Ein Webdienst tritt an gegen die Powerpoint-Monotonie

Mit Prezi.com entstehen Präsentationen, die nichts mit dem üblichen Folienmarathon gemeinsam haben.

Von Matthias Schüssler

«Powerpoint» ist für viele Leute zu einem Synonym für Computerpräsentationen geworden. Und für manche sogar zu einer Art Schimpfwort. Den abgeneigten Geistern gelten die mit Microsoft-Mitteln erstellten Vorführungen als langweilig und uninspiriert. Viele Präsentationen sind denn auch nichts weiter als eine monotone Abfolge von Dutzenden von Folien mit einem uniformen Erscheinungsbild. Es gibt typischerweise einen blauen Hintergrund, weissen Text in Arial und kleine Aufzählungspunkte.

Der Künstler und Architekt Adam Somlai-Fischer gehört zu denen, die mit Powerpoint nicht warm werden. Er tat sich 2007 mit dem Programmierer Peter Halacsy zusammen. Sie entwickelten in Budapest einen neuen Ansatz. Statt vieler Folien nutzt man eine einzige Präsentationsfläche. Auf dieser werden Texte, Bilder und Videos platziert. Bei der Anordnung ist der Anwender frei. Die Elemente lassen sich quer über die Arbeitsfläche verteilen, gross oder klein ziehen, gruppieren oder separieren, drehen oder überlappend anordnen. Der Clou: Die Präsentation besteht in einem vorgegebenen Weg, auf dem man sich durch die Auslegeordnung bewegt. Aus der Abfolge von Folien wird eine Fahrt durch eine Ideenlandschaft.

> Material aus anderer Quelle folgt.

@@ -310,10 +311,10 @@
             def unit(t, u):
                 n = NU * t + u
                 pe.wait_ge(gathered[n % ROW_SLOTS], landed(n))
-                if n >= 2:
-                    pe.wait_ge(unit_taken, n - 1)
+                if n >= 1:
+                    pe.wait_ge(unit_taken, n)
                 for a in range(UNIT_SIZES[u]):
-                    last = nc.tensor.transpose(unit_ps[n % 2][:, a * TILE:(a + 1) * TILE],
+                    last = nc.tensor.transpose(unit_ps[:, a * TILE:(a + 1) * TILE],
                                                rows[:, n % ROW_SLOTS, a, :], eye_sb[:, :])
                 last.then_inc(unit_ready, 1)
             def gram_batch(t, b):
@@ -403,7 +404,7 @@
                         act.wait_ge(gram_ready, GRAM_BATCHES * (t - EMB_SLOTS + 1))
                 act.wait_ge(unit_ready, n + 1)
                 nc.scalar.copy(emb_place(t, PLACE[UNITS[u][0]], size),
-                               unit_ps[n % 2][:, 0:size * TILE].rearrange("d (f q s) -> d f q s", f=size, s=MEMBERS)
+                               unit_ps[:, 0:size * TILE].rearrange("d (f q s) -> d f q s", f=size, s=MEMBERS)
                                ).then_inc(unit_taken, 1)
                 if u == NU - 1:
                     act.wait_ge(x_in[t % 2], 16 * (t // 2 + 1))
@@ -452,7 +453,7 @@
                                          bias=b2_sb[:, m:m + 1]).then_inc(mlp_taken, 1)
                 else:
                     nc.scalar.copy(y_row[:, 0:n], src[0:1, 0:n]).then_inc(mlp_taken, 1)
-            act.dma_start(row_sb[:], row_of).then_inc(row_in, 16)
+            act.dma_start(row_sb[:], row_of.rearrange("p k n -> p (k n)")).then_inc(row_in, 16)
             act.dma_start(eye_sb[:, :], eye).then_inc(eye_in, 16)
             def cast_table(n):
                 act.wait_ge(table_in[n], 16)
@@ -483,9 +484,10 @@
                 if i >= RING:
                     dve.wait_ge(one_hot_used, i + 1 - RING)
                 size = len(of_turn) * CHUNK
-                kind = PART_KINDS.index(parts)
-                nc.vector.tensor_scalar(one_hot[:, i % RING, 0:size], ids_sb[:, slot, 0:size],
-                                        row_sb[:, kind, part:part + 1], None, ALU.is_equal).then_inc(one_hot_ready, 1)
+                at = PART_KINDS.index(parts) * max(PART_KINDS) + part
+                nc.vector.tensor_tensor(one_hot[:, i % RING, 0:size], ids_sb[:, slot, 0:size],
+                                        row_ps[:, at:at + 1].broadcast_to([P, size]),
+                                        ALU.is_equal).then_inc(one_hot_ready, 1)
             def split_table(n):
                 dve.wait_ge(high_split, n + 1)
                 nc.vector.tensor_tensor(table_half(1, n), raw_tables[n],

Präsentation als kreatives Chaos

Das hat wenig mit der geordneten Arbeitsweise von Microsoft Office zu tun. Diese Technik ähnelt vielmehr dem impulsiven Brainstorming mittels Mindmaps. Wer Ideen gern Punkt für Punkt untereinanderschreibt, wird doch lieber Powerpoint die Stange halten. Prezi ist das Werkzeug für Freigeister, die sich von Microsofts Folienvorlagen ausgebremst fühlen und die gerne, in ein Notizbuch kritzelnd, Ideen ausbrüten.

Die bei Powerpoint so beliebten Aufzählungspunkte haben in einer Prezi-Präsentation nichts zu suchen. Statt mit Gliederungen und Hierarchien soll mit der Position, Grösse und der Anordnung der Elemente gearbeitet werden. Wichtige Dinge macht man gross, Nebensachen klein. Bedient wird die Software über ballonförmige Werkzeuge und über das «Zebra-Rad», mit dem man Objekte platziert, skaliert und verändert. Sind die wichtigen Informationen auf der Arbeitsfläche versammelt, wird der Ablauf der Präsentation eingerichtet.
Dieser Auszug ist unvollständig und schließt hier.